Given data.

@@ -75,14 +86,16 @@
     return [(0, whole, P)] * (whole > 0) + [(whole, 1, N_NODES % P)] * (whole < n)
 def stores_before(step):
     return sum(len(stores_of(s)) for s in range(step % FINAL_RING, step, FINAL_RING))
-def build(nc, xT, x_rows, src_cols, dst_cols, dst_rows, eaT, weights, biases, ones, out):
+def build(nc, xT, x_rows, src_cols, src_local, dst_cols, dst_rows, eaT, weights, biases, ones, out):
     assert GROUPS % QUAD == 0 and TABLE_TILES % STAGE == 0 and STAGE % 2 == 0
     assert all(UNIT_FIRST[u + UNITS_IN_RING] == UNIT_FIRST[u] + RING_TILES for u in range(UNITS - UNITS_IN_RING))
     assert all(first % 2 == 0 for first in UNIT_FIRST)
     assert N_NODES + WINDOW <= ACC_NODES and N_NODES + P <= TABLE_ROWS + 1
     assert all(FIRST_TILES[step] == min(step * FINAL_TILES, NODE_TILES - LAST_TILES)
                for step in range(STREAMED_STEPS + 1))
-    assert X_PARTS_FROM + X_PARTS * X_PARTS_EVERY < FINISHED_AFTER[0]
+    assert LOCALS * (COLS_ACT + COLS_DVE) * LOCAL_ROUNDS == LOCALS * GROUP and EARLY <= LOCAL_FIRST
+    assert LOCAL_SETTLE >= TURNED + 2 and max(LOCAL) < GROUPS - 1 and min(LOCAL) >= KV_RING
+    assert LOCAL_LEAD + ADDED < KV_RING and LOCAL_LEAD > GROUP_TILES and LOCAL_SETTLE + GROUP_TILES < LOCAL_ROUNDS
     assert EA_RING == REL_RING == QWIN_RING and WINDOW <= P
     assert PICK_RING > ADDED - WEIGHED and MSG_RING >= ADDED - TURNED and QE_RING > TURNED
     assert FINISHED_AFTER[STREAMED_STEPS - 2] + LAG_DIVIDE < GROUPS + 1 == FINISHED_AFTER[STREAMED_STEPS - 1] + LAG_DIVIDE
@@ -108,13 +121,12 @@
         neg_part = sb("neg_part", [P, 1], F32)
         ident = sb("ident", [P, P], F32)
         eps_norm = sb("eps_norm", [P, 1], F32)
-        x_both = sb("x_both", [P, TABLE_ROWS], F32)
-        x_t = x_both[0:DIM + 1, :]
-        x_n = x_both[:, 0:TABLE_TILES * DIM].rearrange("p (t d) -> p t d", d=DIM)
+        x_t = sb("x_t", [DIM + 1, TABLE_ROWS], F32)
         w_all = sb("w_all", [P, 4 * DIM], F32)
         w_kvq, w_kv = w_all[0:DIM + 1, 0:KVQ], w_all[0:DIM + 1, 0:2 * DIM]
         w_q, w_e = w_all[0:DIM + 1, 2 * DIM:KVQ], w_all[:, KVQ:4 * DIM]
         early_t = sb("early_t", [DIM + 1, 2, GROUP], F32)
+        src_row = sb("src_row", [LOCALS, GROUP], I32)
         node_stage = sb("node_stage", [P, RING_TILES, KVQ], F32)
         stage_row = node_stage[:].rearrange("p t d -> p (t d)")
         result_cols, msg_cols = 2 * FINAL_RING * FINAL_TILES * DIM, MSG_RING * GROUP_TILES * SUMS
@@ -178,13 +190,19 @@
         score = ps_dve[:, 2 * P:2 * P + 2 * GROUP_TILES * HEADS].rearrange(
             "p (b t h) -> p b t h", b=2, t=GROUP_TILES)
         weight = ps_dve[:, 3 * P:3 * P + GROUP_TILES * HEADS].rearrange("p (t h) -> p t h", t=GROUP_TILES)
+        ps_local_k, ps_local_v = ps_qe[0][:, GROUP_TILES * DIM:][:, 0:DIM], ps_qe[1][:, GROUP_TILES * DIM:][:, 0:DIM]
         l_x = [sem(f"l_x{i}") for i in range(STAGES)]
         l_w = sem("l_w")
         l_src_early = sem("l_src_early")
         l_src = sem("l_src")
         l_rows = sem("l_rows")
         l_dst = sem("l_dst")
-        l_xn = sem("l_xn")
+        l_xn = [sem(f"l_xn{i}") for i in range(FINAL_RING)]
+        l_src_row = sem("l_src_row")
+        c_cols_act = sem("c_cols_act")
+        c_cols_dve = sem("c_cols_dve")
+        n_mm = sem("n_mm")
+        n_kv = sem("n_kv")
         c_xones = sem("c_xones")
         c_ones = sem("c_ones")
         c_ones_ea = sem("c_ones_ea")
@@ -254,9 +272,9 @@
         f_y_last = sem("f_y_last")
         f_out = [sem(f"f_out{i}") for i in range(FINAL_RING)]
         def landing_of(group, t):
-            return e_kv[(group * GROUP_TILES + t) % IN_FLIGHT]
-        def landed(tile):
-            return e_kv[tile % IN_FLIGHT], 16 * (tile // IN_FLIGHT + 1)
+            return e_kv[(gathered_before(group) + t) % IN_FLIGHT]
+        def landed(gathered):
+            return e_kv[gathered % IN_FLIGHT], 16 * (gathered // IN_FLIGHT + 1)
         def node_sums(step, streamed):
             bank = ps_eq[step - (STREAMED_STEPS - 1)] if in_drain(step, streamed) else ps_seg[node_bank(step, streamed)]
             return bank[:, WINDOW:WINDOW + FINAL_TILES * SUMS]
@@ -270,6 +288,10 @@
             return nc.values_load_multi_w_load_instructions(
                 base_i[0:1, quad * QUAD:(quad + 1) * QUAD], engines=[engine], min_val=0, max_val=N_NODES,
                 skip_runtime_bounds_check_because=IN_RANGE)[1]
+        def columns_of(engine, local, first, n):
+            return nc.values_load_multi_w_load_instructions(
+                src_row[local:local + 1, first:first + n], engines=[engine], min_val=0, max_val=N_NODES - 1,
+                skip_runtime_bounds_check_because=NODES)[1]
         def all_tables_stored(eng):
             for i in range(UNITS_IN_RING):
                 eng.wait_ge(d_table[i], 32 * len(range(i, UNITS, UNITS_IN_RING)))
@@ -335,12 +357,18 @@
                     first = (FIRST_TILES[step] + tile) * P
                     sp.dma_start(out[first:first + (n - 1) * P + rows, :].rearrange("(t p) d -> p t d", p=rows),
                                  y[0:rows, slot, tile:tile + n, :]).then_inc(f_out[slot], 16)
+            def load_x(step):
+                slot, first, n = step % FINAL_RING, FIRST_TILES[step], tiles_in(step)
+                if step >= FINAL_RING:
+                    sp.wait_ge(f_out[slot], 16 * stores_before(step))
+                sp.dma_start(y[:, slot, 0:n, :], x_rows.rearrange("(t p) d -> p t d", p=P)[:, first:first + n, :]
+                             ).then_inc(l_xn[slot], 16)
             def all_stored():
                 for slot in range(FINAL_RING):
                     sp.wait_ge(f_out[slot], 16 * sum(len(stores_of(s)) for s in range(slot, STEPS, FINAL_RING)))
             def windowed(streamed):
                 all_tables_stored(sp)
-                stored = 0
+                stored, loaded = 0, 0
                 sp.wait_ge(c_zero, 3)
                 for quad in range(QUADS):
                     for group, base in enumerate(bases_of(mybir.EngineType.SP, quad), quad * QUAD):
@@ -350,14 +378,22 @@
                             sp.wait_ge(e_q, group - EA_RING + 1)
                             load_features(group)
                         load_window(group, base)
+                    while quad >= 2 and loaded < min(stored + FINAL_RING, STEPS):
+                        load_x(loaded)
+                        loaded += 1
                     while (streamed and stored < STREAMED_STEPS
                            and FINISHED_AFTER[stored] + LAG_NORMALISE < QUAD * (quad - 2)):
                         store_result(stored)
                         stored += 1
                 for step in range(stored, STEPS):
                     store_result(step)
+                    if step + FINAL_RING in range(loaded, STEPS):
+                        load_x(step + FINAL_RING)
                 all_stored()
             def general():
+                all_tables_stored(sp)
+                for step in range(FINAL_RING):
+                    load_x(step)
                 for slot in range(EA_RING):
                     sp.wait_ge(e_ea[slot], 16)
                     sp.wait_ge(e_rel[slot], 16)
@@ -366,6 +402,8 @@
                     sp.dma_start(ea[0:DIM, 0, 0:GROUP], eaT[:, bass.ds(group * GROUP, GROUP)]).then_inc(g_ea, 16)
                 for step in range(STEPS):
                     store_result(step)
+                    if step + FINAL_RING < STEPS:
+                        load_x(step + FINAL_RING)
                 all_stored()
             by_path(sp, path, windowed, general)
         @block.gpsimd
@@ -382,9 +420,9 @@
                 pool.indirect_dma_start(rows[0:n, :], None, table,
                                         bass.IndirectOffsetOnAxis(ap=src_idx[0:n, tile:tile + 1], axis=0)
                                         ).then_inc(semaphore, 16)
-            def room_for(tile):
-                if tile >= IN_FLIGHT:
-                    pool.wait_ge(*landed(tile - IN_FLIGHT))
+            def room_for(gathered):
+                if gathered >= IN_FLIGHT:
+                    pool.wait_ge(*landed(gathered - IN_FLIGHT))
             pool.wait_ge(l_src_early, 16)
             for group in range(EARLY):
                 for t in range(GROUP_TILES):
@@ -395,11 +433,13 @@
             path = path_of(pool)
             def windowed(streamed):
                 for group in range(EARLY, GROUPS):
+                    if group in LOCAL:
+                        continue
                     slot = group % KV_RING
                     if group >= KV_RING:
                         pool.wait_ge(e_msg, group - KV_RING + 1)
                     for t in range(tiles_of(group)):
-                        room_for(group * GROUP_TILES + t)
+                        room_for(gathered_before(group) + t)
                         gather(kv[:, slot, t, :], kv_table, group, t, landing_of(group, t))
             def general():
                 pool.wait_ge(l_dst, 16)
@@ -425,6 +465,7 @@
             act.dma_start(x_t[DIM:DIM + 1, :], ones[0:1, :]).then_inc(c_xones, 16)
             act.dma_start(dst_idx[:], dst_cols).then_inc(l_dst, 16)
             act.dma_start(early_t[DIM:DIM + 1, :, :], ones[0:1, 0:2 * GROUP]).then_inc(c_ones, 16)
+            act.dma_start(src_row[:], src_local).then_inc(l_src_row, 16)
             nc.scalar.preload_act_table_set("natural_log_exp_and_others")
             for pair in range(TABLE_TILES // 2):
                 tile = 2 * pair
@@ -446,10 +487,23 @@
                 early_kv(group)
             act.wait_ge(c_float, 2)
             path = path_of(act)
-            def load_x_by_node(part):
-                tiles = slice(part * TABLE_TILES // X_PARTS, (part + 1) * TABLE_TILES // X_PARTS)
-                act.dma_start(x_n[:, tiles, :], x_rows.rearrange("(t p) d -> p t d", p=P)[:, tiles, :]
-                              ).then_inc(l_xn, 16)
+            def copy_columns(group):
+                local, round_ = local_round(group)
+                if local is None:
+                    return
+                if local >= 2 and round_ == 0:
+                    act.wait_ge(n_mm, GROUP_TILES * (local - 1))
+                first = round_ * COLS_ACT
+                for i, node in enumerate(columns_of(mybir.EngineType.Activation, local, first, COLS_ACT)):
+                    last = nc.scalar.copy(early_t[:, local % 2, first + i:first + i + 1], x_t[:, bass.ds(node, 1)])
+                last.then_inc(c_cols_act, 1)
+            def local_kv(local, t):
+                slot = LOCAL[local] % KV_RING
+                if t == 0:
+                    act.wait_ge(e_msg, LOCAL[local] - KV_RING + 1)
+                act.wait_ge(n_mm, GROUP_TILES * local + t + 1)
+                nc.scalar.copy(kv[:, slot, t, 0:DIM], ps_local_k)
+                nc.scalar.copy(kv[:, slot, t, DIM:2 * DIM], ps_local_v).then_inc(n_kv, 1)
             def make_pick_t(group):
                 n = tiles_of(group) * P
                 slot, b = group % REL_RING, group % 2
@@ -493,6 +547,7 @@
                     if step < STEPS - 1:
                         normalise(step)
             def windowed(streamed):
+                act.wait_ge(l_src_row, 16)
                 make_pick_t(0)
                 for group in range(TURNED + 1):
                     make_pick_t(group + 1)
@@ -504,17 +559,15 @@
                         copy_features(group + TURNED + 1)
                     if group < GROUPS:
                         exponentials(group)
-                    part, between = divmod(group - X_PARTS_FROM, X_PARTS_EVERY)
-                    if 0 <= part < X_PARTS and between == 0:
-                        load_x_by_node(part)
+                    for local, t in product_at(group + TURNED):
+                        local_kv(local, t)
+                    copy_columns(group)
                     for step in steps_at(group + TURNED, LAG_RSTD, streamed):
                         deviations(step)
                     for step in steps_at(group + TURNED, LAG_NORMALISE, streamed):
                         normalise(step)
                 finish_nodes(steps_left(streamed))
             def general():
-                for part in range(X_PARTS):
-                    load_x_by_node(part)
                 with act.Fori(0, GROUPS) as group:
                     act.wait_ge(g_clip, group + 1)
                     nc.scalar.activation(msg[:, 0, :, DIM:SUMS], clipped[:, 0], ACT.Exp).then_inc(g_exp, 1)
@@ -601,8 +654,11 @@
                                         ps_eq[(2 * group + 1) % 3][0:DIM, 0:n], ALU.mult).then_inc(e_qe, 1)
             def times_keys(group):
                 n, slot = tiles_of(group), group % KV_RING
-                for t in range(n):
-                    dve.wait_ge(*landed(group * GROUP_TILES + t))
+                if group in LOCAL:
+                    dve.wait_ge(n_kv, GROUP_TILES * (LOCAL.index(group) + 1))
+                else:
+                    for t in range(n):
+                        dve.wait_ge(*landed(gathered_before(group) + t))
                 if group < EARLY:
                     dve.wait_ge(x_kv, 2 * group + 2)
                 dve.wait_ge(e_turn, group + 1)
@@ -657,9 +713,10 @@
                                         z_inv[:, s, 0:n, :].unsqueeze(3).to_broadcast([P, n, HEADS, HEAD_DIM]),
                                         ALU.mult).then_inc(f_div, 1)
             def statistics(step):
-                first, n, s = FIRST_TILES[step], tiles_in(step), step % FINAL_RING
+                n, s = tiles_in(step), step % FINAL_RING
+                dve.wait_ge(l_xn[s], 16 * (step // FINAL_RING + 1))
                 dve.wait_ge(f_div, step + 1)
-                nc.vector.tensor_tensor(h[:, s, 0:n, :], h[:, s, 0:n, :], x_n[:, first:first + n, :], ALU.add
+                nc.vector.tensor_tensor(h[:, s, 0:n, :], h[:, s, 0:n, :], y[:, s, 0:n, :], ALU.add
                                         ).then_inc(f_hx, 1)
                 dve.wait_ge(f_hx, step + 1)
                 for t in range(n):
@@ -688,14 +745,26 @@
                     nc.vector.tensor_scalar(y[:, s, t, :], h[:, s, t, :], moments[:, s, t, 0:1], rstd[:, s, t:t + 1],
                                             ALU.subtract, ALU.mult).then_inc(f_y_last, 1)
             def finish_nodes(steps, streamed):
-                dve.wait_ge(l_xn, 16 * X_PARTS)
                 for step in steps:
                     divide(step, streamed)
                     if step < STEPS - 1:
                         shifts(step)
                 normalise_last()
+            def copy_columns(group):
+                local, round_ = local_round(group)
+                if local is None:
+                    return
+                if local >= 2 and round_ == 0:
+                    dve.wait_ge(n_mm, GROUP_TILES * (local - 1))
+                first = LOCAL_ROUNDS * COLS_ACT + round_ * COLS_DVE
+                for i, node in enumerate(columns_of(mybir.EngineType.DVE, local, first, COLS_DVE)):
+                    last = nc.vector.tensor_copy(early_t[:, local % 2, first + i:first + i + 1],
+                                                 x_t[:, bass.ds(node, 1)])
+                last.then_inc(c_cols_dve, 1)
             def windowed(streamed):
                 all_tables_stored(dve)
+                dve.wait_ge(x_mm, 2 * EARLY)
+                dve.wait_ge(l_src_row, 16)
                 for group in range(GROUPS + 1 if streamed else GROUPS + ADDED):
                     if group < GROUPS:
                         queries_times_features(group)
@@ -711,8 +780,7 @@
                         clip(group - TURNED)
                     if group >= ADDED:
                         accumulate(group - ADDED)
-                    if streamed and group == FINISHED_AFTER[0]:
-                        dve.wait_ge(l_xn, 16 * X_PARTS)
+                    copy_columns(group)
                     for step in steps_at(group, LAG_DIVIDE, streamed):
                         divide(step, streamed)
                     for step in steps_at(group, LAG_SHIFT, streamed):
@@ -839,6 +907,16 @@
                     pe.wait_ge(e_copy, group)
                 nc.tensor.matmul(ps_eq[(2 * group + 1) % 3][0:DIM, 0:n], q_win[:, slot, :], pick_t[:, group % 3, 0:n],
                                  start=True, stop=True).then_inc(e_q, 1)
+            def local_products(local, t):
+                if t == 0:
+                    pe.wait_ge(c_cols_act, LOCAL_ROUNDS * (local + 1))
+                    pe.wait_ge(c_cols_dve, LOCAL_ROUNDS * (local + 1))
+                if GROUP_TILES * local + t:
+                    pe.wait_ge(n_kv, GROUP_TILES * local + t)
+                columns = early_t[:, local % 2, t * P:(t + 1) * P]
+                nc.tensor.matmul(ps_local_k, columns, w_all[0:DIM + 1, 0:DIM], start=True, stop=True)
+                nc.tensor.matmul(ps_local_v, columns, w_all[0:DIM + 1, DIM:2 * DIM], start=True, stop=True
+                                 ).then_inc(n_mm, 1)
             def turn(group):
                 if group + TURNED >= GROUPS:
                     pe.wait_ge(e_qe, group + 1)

Directions for this task. What lines in the records contain the word "EngineType"? Return each one.

Answer section.
                     for group, base in enumerate(bases_of(mybir.EngineType.SP, quad), quad * QUAD):
+                for i, node in enumerate(columns_of(mybir.EngineType.Activation, local, first, COLS_ACT)):
+                for i, node in enumerate(columns_of(mybir.EngineType.DVE, local, first, COLS_DVE)):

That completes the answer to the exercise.